Ich stehe vor dem Zug blicke ein letztes Mal den Bahnsteig entlang und lasse mich einfach nach vorn fallen.
Ich habe Angst davor, ewig zu suchen und nichts zu finden...oder habe ich Angst etwas zu finden? Was mir wirklich Angst macht sind diese Gedanken, denn sie sind immer da und doch finde ich keine Lösung.
Mein Kopf schlägt auf die Schienen. Der Zug fährt los. Mein Leben fließt aus mir und der Zug fährt immer weiter und auf ewig wird er einen Teil von mir an ihm kleben haben...denn ewig ist die Suche.

Todestribunal
16.02.2004, 04:34
Die Erzählung wirkt kalt und entbehrt jeden sprachlichen Rausch. Das ist dir gut gelungen und passt zur Geschichte. (Auch wenn solche Schilderung ehrlich gesagt nicht schwer zu realisieren ist.)

Die Aussage bleibt einem ohne nähere Informationen allerdings verschlossen.
Kannst du schreiben, was du dir gedacht hast?
Vor allem den Schlussgedanken kann ich nicht nachvollziehen. Die Suche des Rastlosen, zum Schluss Ernüchterten ist eng an den Zug geknüpft und geht deshalb über seinen Tod hinaus weiter. Aber warum? Was kümmert es den Zug, dass Irgendeiner das Ziel nicht trifft?

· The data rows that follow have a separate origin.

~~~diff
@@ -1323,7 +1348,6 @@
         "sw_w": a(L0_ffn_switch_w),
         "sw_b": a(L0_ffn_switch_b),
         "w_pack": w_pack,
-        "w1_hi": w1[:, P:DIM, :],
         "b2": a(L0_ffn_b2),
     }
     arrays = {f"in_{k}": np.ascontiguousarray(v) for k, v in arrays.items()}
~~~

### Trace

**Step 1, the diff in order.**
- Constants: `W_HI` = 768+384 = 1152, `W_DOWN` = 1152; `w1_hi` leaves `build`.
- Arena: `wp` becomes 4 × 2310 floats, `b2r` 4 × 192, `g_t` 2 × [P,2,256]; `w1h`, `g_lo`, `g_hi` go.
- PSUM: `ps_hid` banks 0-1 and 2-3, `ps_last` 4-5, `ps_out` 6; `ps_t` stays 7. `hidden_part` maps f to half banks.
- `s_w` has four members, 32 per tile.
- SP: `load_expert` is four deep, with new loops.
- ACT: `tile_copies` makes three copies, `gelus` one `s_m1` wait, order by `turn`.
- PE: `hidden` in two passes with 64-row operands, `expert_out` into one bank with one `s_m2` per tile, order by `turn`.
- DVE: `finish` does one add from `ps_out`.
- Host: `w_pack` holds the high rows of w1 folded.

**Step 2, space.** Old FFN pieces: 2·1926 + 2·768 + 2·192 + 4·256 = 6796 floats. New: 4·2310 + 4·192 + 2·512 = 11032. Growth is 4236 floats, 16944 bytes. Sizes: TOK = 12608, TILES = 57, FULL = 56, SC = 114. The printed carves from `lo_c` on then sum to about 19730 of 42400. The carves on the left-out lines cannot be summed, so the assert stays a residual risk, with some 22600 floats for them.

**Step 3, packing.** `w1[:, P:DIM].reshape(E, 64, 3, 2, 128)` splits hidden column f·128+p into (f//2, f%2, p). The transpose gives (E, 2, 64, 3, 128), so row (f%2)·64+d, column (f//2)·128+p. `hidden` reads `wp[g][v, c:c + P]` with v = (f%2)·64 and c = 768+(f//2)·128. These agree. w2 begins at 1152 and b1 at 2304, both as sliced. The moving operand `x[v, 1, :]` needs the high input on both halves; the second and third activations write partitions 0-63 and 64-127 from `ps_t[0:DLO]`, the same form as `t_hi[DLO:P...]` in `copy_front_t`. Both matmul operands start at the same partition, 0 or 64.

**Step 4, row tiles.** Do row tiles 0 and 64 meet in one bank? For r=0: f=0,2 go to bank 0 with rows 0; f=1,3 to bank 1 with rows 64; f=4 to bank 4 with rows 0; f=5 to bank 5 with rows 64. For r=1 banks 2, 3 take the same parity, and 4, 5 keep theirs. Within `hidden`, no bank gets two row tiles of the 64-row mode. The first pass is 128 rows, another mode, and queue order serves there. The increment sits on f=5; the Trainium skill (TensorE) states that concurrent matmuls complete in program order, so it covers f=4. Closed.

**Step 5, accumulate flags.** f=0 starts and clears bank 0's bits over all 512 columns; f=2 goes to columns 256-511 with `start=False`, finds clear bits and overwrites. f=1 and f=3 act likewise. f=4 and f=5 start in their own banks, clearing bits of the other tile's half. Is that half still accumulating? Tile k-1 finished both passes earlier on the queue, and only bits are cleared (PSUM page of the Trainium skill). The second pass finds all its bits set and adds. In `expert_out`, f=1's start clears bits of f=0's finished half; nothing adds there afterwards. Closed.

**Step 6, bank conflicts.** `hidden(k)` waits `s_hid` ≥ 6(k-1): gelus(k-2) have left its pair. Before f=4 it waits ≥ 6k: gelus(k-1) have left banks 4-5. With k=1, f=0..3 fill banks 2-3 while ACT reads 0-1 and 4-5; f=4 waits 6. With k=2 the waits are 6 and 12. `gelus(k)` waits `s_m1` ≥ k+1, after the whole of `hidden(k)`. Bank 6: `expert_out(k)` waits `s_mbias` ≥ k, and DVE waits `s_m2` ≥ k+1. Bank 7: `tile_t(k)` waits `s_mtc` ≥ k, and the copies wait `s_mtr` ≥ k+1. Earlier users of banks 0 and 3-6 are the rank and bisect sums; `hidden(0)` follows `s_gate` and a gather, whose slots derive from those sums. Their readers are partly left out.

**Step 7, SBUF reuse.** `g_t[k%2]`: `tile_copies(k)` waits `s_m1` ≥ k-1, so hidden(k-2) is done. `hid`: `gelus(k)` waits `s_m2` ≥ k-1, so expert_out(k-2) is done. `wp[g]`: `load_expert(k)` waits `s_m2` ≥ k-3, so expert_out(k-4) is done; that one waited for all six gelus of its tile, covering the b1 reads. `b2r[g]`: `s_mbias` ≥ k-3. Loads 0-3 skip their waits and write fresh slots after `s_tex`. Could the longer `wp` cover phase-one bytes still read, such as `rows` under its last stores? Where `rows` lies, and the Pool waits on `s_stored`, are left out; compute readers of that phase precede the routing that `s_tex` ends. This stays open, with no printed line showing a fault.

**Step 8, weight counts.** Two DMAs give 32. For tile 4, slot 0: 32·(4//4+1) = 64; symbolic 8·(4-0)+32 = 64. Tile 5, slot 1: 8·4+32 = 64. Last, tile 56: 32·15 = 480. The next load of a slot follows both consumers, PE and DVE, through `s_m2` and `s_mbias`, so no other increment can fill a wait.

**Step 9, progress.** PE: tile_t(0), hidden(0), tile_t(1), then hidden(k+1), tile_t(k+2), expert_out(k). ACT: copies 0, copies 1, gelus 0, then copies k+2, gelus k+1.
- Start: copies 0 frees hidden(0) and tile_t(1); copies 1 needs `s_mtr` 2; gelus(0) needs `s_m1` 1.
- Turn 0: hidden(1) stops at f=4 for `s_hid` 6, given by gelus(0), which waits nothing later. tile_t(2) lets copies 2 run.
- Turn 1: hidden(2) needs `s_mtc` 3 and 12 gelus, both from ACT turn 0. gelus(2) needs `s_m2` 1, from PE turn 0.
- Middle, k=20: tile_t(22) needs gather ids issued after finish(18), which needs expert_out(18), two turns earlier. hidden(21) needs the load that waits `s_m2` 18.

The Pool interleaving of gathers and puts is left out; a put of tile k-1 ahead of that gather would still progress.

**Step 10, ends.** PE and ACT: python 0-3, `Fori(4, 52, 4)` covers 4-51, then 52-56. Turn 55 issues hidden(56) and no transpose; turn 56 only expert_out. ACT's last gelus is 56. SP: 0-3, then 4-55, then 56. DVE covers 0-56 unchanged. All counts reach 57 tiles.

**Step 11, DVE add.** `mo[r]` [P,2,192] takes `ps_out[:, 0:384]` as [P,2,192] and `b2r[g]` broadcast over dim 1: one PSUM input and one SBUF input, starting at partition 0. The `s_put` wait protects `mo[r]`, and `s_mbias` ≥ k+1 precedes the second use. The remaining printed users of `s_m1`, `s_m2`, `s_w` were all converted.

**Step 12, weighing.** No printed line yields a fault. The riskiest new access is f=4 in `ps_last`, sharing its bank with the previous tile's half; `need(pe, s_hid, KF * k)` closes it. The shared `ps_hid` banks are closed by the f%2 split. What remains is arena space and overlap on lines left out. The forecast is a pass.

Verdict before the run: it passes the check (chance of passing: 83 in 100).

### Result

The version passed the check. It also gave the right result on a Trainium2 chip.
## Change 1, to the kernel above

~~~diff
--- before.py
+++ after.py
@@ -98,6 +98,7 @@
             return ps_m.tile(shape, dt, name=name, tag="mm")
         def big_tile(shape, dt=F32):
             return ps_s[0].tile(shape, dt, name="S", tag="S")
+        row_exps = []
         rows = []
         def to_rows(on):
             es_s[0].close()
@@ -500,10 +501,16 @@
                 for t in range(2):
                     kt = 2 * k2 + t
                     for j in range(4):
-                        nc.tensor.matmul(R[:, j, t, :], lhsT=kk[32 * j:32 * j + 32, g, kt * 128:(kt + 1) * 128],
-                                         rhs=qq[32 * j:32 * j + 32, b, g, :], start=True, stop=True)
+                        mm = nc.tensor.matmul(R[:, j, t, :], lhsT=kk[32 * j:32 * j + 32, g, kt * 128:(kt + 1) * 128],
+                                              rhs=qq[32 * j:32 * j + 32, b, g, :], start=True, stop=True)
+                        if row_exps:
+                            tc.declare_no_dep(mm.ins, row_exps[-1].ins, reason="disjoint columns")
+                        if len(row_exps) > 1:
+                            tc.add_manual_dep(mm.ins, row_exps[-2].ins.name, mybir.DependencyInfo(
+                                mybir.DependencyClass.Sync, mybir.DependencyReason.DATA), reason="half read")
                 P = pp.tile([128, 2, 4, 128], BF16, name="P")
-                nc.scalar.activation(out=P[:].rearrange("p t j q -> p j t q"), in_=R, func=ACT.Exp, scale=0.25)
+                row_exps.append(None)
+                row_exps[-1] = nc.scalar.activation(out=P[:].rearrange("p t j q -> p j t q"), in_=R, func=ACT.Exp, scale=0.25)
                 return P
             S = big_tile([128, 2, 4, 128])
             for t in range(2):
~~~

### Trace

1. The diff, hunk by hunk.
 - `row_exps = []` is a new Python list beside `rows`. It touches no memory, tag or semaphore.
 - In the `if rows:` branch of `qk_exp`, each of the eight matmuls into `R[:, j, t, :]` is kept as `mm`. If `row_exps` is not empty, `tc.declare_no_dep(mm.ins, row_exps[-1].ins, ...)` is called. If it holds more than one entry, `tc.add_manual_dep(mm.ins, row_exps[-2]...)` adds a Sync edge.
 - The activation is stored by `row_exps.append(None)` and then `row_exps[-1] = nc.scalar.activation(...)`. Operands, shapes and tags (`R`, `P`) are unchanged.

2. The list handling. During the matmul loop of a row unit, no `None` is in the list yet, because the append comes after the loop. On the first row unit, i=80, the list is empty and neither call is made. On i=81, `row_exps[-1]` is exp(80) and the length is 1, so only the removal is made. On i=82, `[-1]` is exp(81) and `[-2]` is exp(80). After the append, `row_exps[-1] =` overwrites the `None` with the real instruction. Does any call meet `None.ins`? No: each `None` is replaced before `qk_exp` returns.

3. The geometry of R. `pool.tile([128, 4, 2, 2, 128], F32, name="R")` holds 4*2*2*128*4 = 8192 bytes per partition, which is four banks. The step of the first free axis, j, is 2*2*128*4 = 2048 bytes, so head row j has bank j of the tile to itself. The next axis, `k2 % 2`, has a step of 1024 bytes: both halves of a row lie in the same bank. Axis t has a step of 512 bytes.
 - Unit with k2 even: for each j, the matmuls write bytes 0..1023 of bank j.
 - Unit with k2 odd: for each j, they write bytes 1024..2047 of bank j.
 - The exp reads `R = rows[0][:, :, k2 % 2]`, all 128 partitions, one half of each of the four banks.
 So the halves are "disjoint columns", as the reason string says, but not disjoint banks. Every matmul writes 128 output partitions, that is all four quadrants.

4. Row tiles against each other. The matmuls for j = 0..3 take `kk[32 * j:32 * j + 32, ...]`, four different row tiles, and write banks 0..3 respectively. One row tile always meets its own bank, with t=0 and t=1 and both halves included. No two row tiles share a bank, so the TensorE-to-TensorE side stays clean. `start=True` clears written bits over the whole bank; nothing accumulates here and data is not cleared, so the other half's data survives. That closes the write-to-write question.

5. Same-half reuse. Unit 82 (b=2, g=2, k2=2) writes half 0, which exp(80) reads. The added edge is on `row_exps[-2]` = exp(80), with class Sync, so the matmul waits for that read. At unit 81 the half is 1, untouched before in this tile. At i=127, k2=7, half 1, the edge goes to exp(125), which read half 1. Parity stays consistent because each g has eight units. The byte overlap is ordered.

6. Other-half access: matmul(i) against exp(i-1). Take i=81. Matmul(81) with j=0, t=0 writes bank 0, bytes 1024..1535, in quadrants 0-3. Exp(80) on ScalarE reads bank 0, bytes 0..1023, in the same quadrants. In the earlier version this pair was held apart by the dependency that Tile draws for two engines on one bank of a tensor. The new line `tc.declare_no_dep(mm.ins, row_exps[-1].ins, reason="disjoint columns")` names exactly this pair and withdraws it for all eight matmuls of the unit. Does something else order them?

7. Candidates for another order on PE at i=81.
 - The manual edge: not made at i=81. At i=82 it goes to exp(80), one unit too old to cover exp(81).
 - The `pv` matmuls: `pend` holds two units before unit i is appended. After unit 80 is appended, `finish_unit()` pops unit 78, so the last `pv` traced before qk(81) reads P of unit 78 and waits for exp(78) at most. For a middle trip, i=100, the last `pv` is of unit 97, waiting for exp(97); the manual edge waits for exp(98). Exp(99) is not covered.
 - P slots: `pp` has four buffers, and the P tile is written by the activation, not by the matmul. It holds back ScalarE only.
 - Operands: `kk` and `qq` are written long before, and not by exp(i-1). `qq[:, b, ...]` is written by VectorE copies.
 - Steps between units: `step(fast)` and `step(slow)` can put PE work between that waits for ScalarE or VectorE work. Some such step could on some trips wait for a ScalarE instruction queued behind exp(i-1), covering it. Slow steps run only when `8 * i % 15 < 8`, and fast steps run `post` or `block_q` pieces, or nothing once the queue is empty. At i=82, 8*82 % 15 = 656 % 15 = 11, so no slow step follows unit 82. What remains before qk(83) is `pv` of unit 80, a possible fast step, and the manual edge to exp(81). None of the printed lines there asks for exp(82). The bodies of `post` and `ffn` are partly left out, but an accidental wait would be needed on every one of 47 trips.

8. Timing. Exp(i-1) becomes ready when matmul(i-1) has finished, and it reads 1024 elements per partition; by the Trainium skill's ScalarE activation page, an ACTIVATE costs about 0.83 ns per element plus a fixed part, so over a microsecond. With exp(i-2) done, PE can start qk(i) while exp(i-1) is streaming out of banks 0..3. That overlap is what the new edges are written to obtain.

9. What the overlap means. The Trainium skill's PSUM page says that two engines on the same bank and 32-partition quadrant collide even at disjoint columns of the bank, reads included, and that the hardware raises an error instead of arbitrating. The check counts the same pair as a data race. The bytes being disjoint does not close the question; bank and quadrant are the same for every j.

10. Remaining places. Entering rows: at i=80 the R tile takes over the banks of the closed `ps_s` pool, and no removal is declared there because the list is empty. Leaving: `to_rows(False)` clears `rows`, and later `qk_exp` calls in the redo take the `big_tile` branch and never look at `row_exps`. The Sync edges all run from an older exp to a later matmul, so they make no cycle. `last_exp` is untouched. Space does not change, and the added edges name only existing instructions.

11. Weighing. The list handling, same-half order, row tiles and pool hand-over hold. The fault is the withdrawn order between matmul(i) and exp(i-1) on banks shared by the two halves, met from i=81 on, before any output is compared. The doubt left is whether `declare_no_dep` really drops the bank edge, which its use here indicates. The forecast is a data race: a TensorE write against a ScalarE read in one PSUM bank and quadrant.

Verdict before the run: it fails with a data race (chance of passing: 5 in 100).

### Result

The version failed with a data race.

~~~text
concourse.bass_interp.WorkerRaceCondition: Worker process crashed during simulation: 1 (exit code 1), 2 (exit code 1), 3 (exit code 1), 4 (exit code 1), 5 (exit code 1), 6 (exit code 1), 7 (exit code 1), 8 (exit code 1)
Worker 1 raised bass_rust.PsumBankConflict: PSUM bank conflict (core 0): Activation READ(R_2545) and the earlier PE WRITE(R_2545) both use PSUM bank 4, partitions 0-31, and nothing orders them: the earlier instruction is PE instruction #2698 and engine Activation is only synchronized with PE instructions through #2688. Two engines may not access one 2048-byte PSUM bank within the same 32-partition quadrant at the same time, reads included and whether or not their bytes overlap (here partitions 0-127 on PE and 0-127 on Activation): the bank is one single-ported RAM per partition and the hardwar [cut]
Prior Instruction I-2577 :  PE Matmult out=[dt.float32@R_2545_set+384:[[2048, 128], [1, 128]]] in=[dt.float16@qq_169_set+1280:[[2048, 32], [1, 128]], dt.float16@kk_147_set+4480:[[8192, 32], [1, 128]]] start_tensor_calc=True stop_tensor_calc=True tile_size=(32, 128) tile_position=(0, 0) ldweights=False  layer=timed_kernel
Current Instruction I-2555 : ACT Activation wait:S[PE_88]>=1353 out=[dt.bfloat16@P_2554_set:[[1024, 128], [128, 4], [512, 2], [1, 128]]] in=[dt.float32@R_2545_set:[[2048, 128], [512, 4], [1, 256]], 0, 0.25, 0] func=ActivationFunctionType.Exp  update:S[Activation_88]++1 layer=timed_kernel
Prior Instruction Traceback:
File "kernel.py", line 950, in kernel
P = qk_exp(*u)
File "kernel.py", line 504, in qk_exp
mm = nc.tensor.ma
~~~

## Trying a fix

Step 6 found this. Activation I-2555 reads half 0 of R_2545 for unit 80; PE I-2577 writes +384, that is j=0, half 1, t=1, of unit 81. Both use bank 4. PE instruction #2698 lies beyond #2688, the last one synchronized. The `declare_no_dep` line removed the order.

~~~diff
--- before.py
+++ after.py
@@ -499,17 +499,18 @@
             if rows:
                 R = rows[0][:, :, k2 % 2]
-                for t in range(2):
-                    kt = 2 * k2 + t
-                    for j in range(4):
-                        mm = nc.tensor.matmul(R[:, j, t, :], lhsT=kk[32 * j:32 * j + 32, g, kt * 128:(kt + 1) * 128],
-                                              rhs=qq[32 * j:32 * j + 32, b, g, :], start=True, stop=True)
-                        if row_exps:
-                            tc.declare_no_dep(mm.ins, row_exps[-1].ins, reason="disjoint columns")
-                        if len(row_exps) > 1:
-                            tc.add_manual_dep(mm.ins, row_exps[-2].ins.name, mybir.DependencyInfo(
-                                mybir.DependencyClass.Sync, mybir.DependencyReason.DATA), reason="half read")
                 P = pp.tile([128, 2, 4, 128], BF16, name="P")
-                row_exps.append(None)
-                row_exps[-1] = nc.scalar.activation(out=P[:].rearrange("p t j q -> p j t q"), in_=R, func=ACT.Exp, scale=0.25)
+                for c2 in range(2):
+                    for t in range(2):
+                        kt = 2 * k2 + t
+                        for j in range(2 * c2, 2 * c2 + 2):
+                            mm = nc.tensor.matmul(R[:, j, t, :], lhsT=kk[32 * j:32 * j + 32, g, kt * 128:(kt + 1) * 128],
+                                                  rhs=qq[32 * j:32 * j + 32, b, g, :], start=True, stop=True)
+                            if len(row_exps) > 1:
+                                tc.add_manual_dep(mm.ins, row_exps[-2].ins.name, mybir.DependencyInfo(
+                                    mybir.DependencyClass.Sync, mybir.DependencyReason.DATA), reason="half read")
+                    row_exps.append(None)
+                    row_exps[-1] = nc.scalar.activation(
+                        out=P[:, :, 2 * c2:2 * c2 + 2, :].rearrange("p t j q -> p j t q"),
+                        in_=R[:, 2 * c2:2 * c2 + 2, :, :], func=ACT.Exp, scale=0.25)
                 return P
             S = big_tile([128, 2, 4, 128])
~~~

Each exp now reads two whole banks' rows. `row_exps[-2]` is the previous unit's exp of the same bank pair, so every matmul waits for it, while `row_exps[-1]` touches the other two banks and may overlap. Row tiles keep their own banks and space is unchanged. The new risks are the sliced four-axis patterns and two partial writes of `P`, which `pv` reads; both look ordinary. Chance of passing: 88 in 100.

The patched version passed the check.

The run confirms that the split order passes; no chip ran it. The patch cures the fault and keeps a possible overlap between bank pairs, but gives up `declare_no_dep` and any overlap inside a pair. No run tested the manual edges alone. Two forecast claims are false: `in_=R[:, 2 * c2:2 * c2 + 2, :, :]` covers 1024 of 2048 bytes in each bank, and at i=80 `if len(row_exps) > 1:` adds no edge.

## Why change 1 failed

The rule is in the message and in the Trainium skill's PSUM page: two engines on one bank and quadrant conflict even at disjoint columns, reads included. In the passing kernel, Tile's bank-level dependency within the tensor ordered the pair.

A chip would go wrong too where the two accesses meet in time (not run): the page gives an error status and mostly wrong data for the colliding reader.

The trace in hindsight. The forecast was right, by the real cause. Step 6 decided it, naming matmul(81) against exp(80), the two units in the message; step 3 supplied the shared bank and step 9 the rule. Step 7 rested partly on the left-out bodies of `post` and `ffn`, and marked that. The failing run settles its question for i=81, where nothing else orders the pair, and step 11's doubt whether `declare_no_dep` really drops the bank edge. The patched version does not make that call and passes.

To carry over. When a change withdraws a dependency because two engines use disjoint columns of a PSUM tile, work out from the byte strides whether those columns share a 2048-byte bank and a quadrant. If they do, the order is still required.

Großes Manko: Der erste Satz. - Ein Platz ist höchstens bedeckt, nie unterlegt. ^^

Entschuldige, falls ich entscheidende, notwendige Hinweise im Text überlesen habe, aber so viel Zeit mich damit zu beschäftigen hatte ich nicht.

basti-kun
16.02.2004, 22:11
nun...erstmal danke fürs lesen :)

die erste zeile hab ich geändert ;) danke für den hinweis ^^

und dann:
den zug kümmert rein gar nichts...der zug ist auch keine personifizierung. der Zug ist die suche..oder viel mehr, das was die suche vorantreibt.
und der endgedanke ist einfach, dass der erzähler mit seinem leben als suchender noch nicht wirklich abgeschlossen hat..und da die suche bekanntlich ewig ist..für ihn war sie ewig, da er bis zum schluss gesucht hat und die suche für ihn, somit auch ein teil des lebens ist, der ausfüllend und für ihn ewig ist.

Pyrus
20.02.2004, 19:21
Ich bin von einigen deiner Gedanken begeistert. Doch bevor ich endgültige Schlüsse ziehen kann, musst du mir verraten, weshalb die Suche ewig ist. Ich habe gerade den Eindruck, du nimmst irgendeinen Gemeinspruch für wahr an und baust darauf deine Geschichte auf.